Naar zeggen van werkgever had de CFO nagelaten i) de jaarstukken voor 2017 tijdig aan te leveren; de voortgangrapportages van projecten te presenteren, financiële budgetten voor 2018 aan te leveren en daarnaast steeds veranderende cijfers gepresenteerd. Dan is – nu het kerntaken van een CFO betreffen – de eerste (juridische) gedachte toch: disfunctioneren. Maar werkgever wilde korter door de bocht. Dus opteerde werkgever voor de restgrond onder de noemer “niet de juiste man op de juiste plek”. Het oordeel van de rechter was helder: de door werkgever aangevoerde feiten zien op een andere grond (namelijk disfunctioneren) dan de door werkgever aan gevoerde grond (namelijk de restgrond in casu inhoudende “niet de juiste man op de juiste plek”). Het vangnet dat de advocaat van werkgever naast de restgrond had gecreëerd (inhoudende: “….of een door de kantonrechter te bepalen andere grond…”) bood geen soelaas. De rechter mag immers een andere ontslaggrond dan de aangevoerde ontslaggrond niet ambtshalve bepalen. Werkgever had zich dus van tevoren accurater moeten zijn bij het kiezen van de ontslaggrond.
Werknemer had dat – anders dan werkgever – wel goed gedaan.

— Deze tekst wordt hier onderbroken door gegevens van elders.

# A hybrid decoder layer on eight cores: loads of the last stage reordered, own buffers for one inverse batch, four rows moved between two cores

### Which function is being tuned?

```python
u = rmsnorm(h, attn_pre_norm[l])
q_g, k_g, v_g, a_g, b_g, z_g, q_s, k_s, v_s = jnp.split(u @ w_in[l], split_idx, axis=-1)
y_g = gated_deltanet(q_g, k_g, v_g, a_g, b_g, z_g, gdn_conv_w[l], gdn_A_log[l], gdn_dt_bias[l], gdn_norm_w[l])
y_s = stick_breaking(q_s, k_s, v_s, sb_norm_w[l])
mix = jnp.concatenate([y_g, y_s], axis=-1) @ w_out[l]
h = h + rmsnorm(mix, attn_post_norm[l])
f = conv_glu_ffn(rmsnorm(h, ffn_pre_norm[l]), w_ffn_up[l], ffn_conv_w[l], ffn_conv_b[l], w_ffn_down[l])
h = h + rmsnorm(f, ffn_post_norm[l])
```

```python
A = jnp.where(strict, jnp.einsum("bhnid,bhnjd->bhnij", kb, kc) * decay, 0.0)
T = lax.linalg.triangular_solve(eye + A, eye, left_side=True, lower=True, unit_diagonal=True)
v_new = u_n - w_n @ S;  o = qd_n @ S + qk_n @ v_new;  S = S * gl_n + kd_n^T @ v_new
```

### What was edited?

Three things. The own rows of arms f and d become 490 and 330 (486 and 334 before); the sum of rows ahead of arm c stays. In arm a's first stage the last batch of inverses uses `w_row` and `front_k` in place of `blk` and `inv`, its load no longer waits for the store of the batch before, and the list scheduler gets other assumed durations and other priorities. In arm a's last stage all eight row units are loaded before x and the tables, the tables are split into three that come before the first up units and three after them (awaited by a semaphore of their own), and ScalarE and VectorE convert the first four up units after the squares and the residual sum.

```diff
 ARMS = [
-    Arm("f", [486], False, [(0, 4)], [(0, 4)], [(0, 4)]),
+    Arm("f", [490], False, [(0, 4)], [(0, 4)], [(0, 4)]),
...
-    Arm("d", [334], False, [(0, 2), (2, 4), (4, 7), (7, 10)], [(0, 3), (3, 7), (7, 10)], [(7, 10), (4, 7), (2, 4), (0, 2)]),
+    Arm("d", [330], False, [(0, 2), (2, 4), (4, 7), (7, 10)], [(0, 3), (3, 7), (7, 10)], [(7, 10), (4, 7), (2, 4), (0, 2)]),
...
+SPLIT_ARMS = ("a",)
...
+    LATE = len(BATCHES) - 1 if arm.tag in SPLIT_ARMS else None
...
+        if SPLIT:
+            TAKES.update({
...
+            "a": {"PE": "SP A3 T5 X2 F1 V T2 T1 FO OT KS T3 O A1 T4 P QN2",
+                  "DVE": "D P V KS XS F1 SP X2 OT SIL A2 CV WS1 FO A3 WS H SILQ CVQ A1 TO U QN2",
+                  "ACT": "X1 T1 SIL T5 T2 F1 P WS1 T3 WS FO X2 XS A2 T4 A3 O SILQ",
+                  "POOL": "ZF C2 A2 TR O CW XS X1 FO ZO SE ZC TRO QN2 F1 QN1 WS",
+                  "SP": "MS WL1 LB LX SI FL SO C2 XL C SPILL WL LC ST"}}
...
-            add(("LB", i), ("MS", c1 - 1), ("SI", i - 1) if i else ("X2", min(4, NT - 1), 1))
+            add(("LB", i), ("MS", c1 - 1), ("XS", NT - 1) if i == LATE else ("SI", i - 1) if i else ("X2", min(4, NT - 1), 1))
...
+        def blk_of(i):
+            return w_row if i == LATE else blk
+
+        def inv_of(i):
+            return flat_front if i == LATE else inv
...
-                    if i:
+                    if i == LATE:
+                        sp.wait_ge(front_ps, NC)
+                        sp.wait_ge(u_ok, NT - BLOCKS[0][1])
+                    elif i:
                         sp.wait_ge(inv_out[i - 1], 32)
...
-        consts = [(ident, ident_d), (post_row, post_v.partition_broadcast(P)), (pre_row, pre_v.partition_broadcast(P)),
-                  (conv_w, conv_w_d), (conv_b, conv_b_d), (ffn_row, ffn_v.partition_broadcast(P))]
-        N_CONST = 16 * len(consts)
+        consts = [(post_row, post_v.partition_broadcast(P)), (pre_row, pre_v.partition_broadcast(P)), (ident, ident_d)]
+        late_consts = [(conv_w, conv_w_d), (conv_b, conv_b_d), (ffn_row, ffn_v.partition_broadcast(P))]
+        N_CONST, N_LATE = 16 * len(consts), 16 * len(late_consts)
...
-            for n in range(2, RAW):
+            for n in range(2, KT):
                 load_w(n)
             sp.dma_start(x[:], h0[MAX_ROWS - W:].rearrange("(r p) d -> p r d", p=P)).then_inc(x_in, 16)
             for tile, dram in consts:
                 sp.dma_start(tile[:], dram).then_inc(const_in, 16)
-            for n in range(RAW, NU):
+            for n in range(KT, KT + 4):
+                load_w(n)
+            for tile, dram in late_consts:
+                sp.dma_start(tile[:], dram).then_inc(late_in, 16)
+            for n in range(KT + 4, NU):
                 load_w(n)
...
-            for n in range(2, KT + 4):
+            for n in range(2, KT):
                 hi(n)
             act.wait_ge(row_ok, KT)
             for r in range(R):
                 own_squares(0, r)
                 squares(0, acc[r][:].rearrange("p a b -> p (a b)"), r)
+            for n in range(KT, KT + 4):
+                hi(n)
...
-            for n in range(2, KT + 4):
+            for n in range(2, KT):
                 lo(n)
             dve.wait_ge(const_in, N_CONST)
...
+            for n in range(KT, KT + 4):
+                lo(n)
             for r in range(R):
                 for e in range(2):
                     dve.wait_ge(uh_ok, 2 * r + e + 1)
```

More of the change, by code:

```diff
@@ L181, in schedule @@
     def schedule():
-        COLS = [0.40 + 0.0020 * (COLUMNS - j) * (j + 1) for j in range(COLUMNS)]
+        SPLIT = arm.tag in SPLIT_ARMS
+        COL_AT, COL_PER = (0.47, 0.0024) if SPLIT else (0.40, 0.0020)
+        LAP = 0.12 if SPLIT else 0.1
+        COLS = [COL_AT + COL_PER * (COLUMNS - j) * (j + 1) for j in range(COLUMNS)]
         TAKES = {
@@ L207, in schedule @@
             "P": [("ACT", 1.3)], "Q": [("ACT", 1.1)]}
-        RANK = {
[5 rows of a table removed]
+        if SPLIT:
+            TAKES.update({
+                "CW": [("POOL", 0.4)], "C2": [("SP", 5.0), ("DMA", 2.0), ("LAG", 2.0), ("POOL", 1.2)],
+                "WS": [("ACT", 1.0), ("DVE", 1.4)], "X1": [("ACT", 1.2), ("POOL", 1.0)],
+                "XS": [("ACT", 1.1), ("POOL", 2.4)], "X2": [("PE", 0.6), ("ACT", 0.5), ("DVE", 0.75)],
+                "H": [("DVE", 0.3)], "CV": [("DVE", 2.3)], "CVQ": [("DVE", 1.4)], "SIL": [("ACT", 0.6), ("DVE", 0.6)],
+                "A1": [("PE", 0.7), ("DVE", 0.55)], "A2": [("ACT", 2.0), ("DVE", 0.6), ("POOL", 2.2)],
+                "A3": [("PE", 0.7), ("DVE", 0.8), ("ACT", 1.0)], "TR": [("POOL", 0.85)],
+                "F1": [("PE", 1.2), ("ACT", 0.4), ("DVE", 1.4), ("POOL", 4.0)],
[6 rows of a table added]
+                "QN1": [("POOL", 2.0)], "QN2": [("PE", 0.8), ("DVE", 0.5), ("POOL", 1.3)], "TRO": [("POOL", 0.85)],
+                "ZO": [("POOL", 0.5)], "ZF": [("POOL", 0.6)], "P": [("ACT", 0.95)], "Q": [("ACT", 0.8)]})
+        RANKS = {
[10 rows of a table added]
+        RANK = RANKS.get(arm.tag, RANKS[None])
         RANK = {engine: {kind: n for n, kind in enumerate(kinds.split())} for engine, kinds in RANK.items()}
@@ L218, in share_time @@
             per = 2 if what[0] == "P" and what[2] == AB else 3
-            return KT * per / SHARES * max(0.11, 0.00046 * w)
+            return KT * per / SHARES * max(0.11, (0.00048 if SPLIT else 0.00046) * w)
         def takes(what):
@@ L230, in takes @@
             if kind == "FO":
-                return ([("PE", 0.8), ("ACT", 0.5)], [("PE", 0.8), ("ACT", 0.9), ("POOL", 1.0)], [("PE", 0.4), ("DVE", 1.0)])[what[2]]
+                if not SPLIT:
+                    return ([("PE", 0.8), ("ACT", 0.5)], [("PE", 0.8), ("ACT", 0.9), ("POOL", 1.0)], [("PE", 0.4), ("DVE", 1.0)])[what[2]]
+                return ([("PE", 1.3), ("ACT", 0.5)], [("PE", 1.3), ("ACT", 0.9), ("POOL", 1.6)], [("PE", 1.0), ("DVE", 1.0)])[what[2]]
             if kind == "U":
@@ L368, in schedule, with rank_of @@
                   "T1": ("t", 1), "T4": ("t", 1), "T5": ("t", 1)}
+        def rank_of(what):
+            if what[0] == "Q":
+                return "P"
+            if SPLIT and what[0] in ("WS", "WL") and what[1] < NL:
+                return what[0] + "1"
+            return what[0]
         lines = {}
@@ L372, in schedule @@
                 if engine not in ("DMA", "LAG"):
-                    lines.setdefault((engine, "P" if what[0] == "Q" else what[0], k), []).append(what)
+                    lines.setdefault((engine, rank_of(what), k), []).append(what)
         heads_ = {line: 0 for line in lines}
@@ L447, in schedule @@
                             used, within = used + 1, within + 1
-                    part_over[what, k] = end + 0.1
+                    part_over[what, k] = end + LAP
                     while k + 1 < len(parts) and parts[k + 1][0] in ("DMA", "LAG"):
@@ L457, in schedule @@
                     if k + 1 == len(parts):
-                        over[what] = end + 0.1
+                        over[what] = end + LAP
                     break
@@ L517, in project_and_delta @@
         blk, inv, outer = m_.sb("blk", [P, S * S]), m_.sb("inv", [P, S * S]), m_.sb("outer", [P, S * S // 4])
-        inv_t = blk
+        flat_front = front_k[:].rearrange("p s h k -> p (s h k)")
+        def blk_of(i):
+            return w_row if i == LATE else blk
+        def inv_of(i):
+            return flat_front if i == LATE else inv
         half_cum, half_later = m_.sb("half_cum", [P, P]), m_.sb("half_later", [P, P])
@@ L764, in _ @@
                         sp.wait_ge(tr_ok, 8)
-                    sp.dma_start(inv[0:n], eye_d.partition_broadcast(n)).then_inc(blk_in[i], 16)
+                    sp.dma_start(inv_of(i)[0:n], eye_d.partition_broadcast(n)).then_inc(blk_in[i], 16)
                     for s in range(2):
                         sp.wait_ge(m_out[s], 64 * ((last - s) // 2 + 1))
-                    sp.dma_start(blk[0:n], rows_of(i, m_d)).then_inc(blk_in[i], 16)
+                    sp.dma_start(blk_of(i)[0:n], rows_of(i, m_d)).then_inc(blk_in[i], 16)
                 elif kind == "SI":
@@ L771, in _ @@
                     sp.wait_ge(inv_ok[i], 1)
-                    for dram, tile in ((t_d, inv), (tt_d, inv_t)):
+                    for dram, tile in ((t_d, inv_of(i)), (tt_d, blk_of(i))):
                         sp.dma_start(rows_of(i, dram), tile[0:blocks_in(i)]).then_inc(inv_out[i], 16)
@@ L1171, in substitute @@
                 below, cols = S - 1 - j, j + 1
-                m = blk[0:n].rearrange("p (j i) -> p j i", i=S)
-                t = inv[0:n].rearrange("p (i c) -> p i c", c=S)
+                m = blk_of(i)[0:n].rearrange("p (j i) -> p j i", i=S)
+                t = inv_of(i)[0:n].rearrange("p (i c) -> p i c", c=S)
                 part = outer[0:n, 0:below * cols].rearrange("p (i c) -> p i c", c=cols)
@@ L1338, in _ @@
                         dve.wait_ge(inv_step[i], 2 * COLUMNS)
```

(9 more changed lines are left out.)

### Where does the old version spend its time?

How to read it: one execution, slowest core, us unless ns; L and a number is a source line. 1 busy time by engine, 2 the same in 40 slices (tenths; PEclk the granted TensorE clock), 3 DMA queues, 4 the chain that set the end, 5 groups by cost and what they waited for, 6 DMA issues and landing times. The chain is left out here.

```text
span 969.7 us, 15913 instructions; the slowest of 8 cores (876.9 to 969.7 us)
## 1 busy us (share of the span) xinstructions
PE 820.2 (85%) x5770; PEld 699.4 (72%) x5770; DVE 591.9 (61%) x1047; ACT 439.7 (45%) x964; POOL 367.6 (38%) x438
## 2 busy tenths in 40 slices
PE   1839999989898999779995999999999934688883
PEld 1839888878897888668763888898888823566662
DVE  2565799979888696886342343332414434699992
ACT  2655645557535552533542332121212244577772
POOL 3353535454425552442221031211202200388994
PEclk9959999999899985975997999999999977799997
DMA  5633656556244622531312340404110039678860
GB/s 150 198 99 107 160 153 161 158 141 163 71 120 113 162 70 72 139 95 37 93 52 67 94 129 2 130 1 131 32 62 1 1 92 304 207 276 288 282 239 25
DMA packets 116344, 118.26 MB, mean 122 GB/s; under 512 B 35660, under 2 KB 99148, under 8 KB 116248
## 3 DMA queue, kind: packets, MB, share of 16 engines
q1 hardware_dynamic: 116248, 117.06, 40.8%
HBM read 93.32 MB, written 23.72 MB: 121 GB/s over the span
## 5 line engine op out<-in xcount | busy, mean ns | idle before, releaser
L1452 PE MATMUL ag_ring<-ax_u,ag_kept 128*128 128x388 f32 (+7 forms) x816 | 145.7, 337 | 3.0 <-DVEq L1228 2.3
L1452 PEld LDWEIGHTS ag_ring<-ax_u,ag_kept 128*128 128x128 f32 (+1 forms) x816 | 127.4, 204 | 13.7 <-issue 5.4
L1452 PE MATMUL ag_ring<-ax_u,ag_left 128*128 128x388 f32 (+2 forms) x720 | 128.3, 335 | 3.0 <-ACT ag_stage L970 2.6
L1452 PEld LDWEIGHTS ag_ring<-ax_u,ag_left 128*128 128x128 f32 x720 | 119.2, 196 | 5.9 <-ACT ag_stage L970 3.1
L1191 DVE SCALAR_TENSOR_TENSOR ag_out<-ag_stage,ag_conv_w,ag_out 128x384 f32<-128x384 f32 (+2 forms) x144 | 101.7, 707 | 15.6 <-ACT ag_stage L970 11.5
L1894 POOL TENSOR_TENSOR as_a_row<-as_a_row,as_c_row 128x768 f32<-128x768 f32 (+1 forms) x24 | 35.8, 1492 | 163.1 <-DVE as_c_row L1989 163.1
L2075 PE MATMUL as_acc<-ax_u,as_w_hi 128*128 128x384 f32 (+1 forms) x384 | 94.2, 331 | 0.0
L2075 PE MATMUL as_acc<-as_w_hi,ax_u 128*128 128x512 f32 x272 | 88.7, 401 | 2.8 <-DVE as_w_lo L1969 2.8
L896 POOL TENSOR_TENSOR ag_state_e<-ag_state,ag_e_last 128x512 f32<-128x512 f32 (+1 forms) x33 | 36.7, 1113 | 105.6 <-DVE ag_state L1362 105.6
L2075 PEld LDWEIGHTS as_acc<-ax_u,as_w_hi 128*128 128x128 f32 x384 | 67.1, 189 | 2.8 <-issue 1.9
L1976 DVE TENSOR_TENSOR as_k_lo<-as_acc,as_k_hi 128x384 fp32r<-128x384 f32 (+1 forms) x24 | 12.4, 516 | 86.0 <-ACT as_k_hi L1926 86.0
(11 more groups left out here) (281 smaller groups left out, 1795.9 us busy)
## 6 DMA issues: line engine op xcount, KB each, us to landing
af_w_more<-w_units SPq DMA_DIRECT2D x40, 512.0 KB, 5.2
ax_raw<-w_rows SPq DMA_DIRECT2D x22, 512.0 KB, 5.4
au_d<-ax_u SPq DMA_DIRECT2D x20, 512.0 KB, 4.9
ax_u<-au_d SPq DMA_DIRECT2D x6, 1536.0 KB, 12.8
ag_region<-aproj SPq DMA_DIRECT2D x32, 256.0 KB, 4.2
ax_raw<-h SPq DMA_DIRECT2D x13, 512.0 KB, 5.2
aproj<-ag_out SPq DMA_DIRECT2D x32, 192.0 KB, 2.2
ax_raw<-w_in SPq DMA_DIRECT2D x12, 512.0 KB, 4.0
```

Werknemer verzocht namelijk in dezelfde procedure beëindiging (ontbinding) van zijn arbeidsovereenkomst wegens omstandigheden die van dien aard zijn dat de arbeidsovereenkomst billijkheidshalve dadelijk of na korte tijd behoort te eindigen. En werknemer onderbouwt zijn verzoek concreet: – werknemer heeft per e-mail haar ontevredenheid geuit over de samenwerking; – er heeft tussen werkgever en werknemer een (escalerend) gesprek plaatsgevonden; – werkgever heeft zonder het verrichten van inspanningen om de verslechterde verhouding te normaliseren aangestuurd op de beëindiging van de arbeidsrelatie; – werkgever heeft werknemer op non-actief gesteld; – werkgever heeft werknemer de toegang tot haar zakelijke e-mailaccount geblokkeerd en last but not least: in een WhatsApp bericht en in een door werkgever opgesteld out-of-officebericht is door werkgever gecommuniceerd dat werknemer niet meer werkzaam is voor werkgever.

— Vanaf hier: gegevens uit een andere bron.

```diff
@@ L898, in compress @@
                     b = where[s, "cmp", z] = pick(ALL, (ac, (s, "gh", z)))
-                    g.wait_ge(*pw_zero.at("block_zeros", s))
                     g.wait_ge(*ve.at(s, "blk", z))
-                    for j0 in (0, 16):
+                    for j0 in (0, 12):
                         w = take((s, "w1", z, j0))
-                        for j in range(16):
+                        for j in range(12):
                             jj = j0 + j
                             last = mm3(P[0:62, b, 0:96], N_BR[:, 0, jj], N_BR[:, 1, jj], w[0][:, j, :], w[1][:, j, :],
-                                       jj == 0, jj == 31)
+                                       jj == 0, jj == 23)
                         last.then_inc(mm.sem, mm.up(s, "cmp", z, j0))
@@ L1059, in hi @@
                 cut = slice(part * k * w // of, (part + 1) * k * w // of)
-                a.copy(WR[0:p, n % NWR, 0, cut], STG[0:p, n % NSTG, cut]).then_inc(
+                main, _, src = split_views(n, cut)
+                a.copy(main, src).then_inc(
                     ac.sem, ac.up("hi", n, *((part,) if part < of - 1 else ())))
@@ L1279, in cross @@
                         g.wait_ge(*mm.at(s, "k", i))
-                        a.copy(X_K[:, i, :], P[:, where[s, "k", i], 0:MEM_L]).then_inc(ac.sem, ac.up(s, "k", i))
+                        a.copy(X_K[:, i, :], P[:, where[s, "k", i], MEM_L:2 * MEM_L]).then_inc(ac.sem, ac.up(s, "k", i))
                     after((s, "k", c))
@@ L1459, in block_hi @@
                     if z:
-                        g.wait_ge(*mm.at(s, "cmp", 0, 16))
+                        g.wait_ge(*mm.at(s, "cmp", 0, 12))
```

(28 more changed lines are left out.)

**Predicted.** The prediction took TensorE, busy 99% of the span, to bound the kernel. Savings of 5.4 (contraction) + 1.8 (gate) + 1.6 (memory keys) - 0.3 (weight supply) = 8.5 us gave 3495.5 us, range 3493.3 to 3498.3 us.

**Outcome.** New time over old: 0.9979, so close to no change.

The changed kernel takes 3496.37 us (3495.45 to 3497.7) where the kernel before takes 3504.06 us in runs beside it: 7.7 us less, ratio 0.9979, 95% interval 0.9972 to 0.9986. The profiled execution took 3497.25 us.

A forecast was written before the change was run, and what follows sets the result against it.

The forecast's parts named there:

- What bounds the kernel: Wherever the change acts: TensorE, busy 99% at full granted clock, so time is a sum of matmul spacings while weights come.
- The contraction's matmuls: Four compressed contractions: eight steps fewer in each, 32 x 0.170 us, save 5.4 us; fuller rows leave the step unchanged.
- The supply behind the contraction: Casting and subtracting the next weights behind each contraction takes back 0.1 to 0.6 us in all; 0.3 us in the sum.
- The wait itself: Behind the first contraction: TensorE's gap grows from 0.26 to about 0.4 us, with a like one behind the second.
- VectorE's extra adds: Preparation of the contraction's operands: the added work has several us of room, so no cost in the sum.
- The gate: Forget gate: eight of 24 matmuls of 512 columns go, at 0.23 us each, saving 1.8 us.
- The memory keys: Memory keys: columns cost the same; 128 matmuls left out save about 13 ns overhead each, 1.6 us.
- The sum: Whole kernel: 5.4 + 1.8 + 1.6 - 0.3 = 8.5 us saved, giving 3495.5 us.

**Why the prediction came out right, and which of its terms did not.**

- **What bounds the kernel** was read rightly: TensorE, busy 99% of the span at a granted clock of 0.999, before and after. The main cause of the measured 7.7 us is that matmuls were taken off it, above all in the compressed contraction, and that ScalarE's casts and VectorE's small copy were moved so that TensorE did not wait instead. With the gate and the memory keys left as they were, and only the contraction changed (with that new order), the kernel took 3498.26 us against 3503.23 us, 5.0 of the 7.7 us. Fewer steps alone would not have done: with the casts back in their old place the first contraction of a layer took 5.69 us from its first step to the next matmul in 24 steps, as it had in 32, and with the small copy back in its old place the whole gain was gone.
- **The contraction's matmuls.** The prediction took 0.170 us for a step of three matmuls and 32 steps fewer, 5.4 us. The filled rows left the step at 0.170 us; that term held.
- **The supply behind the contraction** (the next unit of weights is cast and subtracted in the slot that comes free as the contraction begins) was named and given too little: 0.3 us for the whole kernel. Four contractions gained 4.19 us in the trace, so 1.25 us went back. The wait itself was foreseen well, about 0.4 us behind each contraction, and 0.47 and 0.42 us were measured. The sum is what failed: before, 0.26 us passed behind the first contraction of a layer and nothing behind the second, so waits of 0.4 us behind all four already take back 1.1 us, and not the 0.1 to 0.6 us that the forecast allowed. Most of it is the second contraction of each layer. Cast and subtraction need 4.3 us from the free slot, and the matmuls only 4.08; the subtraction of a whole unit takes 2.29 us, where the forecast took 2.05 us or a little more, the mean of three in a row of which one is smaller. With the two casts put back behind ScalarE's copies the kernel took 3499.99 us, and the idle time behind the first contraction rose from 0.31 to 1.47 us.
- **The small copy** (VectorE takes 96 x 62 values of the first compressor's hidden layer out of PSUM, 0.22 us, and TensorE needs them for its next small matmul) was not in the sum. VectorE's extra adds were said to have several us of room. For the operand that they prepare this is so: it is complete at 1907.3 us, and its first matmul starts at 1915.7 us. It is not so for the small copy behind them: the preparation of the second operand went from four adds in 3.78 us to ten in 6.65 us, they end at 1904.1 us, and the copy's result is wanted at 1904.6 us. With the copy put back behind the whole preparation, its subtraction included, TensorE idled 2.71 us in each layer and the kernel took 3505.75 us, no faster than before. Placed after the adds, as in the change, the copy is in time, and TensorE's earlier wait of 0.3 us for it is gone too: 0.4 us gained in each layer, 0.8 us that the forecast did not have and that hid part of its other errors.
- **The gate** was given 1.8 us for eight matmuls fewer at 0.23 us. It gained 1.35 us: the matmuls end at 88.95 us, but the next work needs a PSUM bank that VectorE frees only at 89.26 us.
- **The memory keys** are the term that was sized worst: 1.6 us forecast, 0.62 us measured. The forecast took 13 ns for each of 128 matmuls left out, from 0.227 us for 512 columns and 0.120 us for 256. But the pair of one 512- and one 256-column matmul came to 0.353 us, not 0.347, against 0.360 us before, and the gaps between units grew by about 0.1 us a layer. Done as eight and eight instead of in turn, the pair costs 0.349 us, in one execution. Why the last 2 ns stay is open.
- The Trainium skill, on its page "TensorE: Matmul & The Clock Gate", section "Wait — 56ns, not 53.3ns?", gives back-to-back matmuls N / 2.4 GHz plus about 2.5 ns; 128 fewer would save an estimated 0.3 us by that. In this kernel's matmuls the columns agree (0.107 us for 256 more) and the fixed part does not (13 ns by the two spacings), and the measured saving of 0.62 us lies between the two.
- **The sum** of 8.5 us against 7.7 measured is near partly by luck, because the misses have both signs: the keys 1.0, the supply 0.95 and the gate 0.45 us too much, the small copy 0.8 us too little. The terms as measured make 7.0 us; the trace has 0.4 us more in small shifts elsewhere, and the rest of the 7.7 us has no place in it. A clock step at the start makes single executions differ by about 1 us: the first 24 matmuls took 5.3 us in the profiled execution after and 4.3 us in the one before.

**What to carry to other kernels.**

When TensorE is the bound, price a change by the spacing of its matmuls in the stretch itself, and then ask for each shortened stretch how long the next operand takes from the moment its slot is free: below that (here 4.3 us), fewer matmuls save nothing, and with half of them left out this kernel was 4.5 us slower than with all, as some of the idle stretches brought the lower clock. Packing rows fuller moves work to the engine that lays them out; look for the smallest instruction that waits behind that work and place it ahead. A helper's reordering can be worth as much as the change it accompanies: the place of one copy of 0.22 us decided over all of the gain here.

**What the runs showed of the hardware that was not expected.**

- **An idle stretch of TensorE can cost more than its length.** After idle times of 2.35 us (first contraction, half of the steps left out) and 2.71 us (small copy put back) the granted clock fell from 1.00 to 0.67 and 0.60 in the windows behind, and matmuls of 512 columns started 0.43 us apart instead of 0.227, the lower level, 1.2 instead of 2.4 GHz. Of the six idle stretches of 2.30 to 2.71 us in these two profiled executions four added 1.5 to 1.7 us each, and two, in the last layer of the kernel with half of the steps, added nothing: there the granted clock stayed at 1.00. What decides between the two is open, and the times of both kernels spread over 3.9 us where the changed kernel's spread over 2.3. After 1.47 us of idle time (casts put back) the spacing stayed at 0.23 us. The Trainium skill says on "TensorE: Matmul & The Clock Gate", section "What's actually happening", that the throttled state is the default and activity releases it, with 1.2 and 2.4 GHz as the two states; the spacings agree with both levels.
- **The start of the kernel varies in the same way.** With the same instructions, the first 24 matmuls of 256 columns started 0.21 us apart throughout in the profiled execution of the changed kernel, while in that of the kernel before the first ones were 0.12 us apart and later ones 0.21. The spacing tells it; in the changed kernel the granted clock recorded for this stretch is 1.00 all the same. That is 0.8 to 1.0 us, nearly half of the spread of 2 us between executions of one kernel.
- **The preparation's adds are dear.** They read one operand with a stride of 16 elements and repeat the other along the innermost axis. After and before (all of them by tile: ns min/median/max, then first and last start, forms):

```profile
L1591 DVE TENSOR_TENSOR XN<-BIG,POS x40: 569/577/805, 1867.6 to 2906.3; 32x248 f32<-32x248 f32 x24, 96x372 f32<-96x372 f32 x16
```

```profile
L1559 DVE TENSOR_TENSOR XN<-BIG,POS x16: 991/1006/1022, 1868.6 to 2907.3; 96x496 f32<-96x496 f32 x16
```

Met al deze handelingen heeft de werkgever de terugkeer van werknemer feitelijk onmogelijk gemaakt en is de verhouding met werknemer doelbewust ernstig verstoord. Het handelen van werkgever getuigt ook van slecht werkgeverschap en dit handelen is naar het oordeel van de kantonrechter te kwalificeren als ernstig verwijtbaar. Dus billijke vergoeding van maar liefst EUR 102.600. Dat bedrag wordt door de kantonrechter per deel toegelicht: EUR 15.600 ter compensatie van het niet in achtnemen van de opzegtermijn door werkgever; EUR 12.000,- (een maandsalaris) ter compensatie van imagoschade en nog eens EUR 75.000,- (zes maandsalarissen) ter compensatie van inkomensschade (termijn voor het zoeken naar en het uiteindelijk vinden van een vergelijkbare baan).
Bron uitspraak: ECLI:NL:RBDHA:2018:10399
Auteur: Thijs Muffels
Meer artikelen over de statutair bestuurder / directeur?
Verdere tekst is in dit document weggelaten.